Is Jabari Bird too expensive for Boston to retain?

Does Boston have the financial flexibility to retain Jabari Bird?
The Boston Celtics roster is basically all but set for the 2018-19 season. The Celtics have 15 players under contract (not including two-way deals) following Marcus Smart's re-signing earlier today.

However, Abdel Nader is guaranteed just 450K if he is waived on or before August 1. That could bode well for Boston if they want another player to bolster their bench. And they just might.

Second-year guard Jabari Bird was arguably the most impressive Celtic on the floor during the Las Vegas summer league. Bird averaged a team-high 16.8 points, 6 rebounds, 3 assists, and 1.8 steals over 29.8 minutes per game in four appearances.

He was nothing short of spectacular. Backdoor cuts to the basket from the corner, athletic finishes at the rim, and an improving shot from deep were just a few of the many skills Bird showed off. He also was solid defensively and forced his fair share of turnovers leading to fast break points on the other end.

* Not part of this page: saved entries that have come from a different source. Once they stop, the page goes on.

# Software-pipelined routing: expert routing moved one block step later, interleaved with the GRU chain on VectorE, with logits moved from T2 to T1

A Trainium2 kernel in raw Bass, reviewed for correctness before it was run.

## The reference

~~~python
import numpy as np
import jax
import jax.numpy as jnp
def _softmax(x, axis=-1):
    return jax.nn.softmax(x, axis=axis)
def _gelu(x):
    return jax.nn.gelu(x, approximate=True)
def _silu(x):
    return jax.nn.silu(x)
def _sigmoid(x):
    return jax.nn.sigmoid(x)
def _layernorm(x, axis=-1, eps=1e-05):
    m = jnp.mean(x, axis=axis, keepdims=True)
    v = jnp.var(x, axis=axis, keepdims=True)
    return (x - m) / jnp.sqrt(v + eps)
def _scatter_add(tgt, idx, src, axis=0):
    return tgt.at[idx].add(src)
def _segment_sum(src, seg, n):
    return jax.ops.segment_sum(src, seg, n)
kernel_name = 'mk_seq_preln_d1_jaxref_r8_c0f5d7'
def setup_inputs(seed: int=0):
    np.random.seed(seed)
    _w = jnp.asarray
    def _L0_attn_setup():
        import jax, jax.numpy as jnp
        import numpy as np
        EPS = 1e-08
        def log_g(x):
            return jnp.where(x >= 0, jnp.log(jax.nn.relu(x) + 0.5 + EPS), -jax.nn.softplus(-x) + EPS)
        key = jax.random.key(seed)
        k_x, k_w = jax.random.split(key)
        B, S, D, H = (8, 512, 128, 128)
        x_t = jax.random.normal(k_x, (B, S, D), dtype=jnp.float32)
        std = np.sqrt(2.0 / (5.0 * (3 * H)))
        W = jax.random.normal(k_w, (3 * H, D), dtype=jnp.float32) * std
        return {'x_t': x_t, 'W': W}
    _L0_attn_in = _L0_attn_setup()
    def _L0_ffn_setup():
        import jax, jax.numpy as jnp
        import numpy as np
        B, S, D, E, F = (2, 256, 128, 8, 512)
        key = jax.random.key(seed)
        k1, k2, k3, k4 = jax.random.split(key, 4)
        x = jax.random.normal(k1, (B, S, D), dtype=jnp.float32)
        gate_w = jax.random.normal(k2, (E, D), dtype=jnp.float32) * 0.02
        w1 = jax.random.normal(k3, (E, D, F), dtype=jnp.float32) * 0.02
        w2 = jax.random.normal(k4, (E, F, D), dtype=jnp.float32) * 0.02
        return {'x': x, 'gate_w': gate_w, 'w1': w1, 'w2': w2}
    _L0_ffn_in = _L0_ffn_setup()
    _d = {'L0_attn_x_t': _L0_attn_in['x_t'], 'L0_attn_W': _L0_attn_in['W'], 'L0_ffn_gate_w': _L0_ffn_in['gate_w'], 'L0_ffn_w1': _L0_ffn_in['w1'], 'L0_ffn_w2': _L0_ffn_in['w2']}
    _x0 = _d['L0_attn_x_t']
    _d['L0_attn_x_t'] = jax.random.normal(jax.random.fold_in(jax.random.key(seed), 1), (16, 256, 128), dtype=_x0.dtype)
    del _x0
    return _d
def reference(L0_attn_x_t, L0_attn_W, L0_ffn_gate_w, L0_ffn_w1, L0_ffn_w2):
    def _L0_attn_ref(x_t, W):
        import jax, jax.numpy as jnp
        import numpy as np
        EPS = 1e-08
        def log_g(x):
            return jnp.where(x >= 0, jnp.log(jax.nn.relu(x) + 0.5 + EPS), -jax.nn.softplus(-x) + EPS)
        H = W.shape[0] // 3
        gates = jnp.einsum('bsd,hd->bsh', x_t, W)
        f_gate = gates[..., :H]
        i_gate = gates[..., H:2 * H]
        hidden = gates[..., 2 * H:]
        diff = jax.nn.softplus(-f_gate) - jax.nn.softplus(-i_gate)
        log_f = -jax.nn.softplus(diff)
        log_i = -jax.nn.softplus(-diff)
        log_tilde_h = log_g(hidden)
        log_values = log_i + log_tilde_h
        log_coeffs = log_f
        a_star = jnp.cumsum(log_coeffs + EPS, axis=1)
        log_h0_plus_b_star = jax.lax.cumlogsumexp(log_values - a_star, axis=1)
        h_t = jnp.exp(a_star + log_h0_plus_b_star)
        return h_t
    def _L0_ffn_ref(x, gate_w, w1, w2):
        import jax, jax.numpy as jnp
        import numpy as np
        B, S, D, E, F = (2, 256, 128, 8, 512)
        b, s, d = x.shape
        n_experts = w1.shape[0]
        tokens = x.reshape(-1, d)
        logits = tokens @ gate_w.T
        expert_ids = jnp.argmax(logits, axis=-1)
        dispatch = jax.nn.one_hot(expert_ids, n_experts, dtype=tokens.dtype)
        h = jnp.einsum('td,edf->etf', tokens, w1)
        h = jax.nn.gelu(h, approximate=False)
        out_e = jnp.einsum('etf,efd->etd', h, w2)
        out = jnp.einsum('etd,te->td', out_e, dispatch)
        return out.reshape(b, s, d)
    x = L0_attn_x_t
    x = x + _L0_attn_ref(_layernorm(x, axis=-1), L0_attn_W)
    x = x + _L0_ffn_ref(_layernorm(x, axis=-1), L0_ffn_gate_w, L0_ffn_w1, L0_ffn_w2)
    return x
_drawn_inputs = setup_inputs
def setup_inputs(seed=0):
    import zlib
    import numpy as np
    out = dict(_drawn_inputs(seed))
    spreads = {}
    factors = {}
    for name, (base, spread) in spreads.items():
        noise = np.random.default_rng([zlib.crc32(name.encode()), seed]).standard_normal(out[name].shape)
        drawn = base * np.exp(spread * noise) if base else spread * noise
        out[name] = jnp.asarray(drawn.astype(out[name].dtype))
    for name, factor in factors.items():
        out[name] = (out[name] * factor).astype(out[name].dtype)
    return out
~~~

Bird was happy with his performance and he should be. He proved that he's worth more than a two-way contract with his play this summer.
"I think I made a statement, and it should elevate me from a two-way player to potentially a full-time roster guy," Bird said according to the Boston Herald's Mark Murphy. "We'll see. Either way I had fun out here."
This creates a potential predicament for the Celtics. Bird is currently a restricted free agent but another team could swoop in with an offer that could push Boston farther into the luxury tax and it would make sense for them to be resistant to that type of deal.

The Celtics had a chance to avoid the luxury tax but they instead chose to give Smart $52 million over four years to honor what he's done for the franchise. According to salary cap expert Ryan Bernardoni, Boston is currently north of $3 million over the luxury tax.
The luxury tax rises based on a number of factors. But right now Boston will be paying $1.50 for every dollar they are over the tax. Eventually, the repeater tax comes into play, but that's a beast for a different day.

The Celtics options are limited if they don't want to dwell too far into the luxury tax. They can offer Bird a minimum deal or a two-way contract, though the former Cal star has proven he's too valuable for the latter.

The Sacramento Kings and Atlanta Hawks are two of the only teams left with enough cap space to make a compelling enough offer to lure Bird away from the Celtics. Though both teams have plenty of young guards that they're trying to develop which seems to make them unlikely destinations.

Luckily for Boston, it sounds like Bird really wants to remain with the team. He's another low-cost, low-risk player that could turn into a steal for the Celtics one day. You can never have enough athletic and versatile talents on your roster. 
"My agent is doing this for me, and whatever happens, happens," Bird said on his free agency. "I look forward to hopefully being a Celtic next year, and my plan is to get back to Boston as soon as possible."